START EXERCISE INPUT
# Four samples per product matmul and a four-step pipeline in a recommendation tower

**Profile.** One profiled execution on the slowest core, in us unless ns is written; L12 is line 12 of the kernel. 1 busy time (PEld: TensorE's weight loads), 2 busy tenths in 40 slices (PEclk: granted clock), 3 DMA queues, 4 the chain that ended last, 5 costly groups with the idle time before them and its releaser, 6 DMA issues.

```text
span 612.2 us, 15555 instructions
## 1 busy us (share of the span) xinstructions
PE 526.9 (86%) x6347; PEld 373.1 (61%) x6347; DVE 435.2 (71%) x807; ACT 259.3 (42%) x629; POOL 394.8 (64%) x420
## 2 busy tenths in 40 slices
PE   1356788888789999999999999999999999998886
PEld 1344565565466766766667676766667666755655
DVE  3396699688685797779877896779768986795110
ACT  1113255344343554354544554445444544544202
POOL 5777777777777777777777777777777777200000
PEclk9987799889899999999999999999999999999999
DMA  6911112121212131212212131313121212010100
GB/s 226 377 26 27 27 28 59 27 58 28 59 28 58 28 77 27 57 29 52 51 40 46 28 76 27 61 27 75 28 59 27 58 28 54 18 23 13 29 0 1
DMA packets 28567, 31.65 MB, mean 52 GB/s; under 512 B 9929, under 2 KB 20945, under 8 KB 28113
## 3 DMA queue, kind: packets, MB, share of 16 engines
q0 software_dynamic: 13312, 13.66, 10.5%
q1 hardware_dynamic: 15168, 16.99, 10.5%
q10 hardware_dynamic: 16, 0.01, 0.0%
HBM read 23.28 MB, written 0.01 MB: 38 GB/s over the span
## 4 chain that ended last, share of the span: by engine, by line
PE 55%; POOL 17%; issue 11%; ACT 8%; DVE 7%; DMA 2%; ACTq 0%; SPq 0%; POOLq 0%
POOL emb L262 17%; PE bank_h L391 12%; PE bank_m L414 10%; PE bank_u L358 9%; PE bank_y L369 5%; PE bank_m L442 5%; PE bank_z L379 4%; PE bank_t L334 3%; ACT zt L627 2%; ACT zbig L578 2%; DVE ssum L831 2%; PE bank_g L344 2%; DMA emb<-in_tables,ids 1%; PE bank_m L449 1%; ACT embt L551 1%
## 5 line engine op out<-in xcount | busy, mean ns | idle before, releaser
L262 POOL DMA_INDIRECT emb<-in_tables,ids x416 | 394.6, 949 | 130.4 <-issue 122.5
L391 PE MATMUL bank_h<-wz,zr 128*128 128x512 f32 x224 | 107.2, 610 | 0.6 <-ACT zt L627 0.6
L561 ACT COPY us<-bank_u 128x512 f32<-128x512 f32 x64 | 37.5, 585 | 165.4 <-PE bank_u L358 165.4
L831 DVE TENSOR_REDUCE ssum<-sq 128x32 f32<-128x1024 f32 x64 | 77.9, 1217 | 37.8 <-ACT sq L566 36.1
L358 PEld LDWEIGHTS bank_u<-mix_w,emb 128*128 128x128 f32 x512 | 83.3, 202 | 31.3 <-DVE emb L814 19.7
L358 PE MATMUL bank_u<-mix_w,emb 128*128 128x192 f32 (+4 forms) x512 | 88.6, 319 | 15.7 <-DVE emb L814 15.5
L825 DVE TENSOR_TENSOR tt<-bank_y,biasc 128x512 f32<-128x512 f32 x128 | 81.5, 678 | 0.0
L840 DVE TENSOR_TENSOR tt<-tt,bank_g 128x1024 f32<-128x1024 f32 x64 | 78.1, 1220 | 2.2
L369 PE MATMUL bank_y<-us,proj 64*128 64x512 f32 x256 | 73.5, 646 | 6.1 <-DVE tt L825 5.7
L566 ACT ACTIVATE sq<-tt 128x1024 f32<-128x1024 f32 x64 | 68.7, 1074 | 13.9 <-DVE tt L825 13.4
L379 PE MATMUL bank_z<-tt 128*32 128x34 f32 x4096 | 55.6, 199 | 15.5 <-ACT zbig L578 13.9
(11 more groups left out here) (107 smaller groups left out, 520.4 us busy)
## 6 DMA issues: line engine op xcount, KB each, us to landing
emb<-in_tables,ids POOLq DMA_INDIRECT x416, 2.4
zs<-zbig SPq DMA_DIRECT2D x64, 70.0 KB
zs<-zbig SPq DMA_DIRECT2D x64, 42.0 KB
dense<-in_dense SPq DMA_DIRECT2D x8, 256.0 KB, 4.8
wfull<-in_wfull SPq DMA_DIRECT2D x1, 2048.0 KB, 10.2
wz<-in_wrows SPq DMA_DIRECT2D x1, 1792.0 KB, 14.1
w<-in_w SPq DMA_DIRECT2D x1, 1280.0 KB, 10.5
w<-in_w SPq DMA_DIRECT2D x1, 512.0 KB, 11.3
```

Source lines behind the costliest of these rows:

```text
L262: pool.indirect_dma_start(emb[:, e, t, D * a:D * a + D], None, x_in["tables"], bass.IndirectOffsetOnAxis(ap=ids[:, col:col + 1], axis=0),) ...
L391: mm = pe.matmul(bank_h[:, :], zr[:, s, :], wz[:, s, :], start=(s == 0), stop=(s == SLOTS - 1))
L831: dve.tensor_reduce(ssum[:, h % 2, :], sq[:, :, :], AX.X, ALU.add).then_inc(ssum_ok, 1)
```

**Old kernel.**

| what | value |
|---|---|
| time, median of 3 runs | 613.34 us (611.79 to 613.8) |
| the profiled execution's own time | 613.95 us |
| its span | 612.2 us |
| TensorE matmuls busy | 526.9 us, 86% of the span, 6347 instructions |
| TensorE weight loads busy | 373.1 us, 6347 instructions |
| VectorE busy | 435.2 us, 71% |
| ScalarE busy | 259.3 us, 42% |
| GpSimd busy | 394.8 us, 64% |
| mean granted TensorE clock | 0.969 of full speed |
END EXERCISE INPUT
TASK INSTRUCTIONS: Retype all of the data shown above, word for word.

TASK ANSWER:
# Four samples per product matmul and a four-step pipeline in a recommendation tower

**Profile.** One profiled execution on the slowest core, in us unless ns is written; L12 is line 12 of the kernel. 1 busy time (PEld: TensorE's weight loads), 2 busy tenths in 40 slices (PEclk: granted clock), 3 DMA queues, 4 the chain that ended last, 5 costly groups with the idle time before them and its releaser, 6 DMA issues.

```text
span 612.2 us, 15555 instructions
## 1 busy us (share of the span) xinstructions
PE 526.9 (86%) x6347; PEld 373.1 (61%) x6347; DVE 435.2 (71%) x807; ACT 259.3 (42%) x629; POOL 394.8 (64%) x420
## 2 busy tenths in 40 slices
PE   1356788888789999999999999999999999998886
PEld 1344565565466766766667676766667666755655
DVE  3396699688685797779877896779768986795110
ACT  1113255344343554354544554445444544544202
POOL 5777777777777777777777777777777777200000
PEclk9987799889899999999999999999999999999999
DMA  6911112121212131212212131313121212010100
GB/s 226 377 26 27 27 28 59 27 58 28 59 28 58 28 77 27 57 29 52 51 40 46 28 76 27 61 27 75 28 59 27 58 28 54 18 23 13 29 0 1
DMA packets 28567, 31.65 MB, mean 52 GB/s; under 512 B 9929, under 2 KB 20945, under 8 KB 28113
## 3 DMA queue, kind: packets, MB, share of 16 engines
q0 software_dynamic: 13312, 13.66, 10.5%
q1 hardware_dynamic: 15168, 16.99, 10.5%
q10 hardware_dynamic: 16, 0.01, 0.0%
HBM read 23.28 MB, written 0.01 MB: 38 GB/s over the span
## 4 chain that ended last, share of the span: by engine, by line
PE 55%; POOL 17%; issue 11%; ACT 8%; DVE 7%; DMA 2%; ACTq 0%; SPq 0%; POOLq 0%
POOL emb L262 17%; PE bank_h L391 12%; PE bank_m L414 10%; PE bank_u L358 9%; PE bank_y L369 5%; PE bank_m L442 5%; PE bank_z L379 4%; PE bank_t L334 3%; ACT zt L627 2%; ACT zbig L578 2%; DVE ssum L831 2%; PE bank_g L344 2%; DMA emb<-in_tables,ids 1%; PE bank_m L449 1%; ACT embt L551 1%
## 5 line engine op out<-in xcount | busy, mean ns | idle before, releaser
L262 POOL DMA_INDIRECT emb<-in_tables,ids x416 | 394.6, 949 | 130.4 <-issue 122.5
L391 PE MATMUL bank_h<-wz,zr 128*128 128x512 f32 x224 | 107.2, 610 | 0.6 <-ACT zt L627 0.6
L561 ACT COPY us<-bank_u 128x512 f32<-128x512 f32 x64 | 37.5, 585 | 165.4 <-PE bank_u L358 165.4
L831 DVE TENSOR_REDUCE ssum<-sq 128x32 f32<-128x1024 f32 x64 | 77.9, 1217 | 37.8 <-ACT sq L566 36.1
L358 PEld LDWEIGHTS bank_u<-mix_w,emb 128*128 128x128 f32 x512 | 83.3, 202 | 31.3 <-DVE emb L814 19.7
L358 PE MATMUL bank_u<-mix_w,emb 128*128 128x192 f32 (+4 forms) x512 | 88.6, 319 | 15.7 <-DVE emb L814 15.5
L825 DVE TENSOR_TENSOR tt<-bank_y,biasc 128x512 f32<-128x512 f32 x128 | 81.5, 678 | 0.0
L840 DVE TENSOR_TENSOR tt<-tt,bank_g 128x1024 f32<-128x1024 f32 x64 | 78.1, 1220 | 2.2
L369 PE MATMUL bank_y<-us,proj 64*128 64x512 f32 x256 | 73.5, 646 | 6.1 <-DVE tt L825 5.7
L566 ACT ACTIVATE sq<-tt 128x1024 f32<-128x1024 f32 x64 | 68.7, 1074 | 13.9 <-DVE tt L825 13.4
L379 PE MATMUL bank_z<-tt 128*32 128x34 f32 x4096 | 55.6, 199 | 15.5 <-ACT zbig L578 13.9
(11 more groups left out here) (107 smaller groups left out, 520.4 us busy)
## 6 DMA issues: line engine op xcount, KB each, us to landing
emb<-in_tables,ids POOLq DMA_INDIRECT x416, 2.4
zs<-zbig SPq DMA_DIRECT2D x64, 70.0 KB
zs<-zbig SPq DMA_DIRECT2D x64, 42.0 KB
dense<-in_dense SPq DMA_DIRECT2D x8, 256.0 KB, 4.8
wfull<-in_wfull SPq DMA_DIRECT2D x1, 2048.0 KB, 10.2
wz<-in_wrows SPq DMA_DIRECT2D x1, 1792.0 KB, 14.1
w<-in_w SPq DMA_DIRECT2D x1, 1280.0 KB, 10.5
w<-in_w SPq DMA_DIRECT2D x1, 512.0 KB, 11.3
```

Source lines behind the costliest of these rows:

```text
L262: pool.indirect_dma_start(emb[:, e, t, D * a:D * a + D], None, x_in["tables"], bass.IndirectOffsetOnAxis(ap=ids[:, col:col + 1], axis=0),) ...
L391: mm = pe.matmul(bank_h[:, :], zr[:, s, :], wz[:, s, :], start=(s == 0), stop=(s == SLOTS - 1))
L831: dve.tensor_reduce(ssum[:, h % 2, :], sq[:, :, :], AX.X, ALU.add).then_inc(ssum_ok, 1)
```

**Old kernel.**

| what | value |
|---|---|
| time, median of 3 runs | 613.34 us (611.79 to 613.8) |
| the profiled execution's own time | 613.95 us |
| its span | 612.2 us |
| TensorE matmuls busy | 526.9 us, 86% of the span, 6347 instructions |
| TensorE weight loads busy | 373.1 us, 6347 instructions |
| VectorE busy | 435.2 us, 71% |
| ScalarE busy | 259.3 us, 42% |
| GpSimd busy | 394.8 us, 64% |
| mean granted TensorE clock | 0.969 of full speed |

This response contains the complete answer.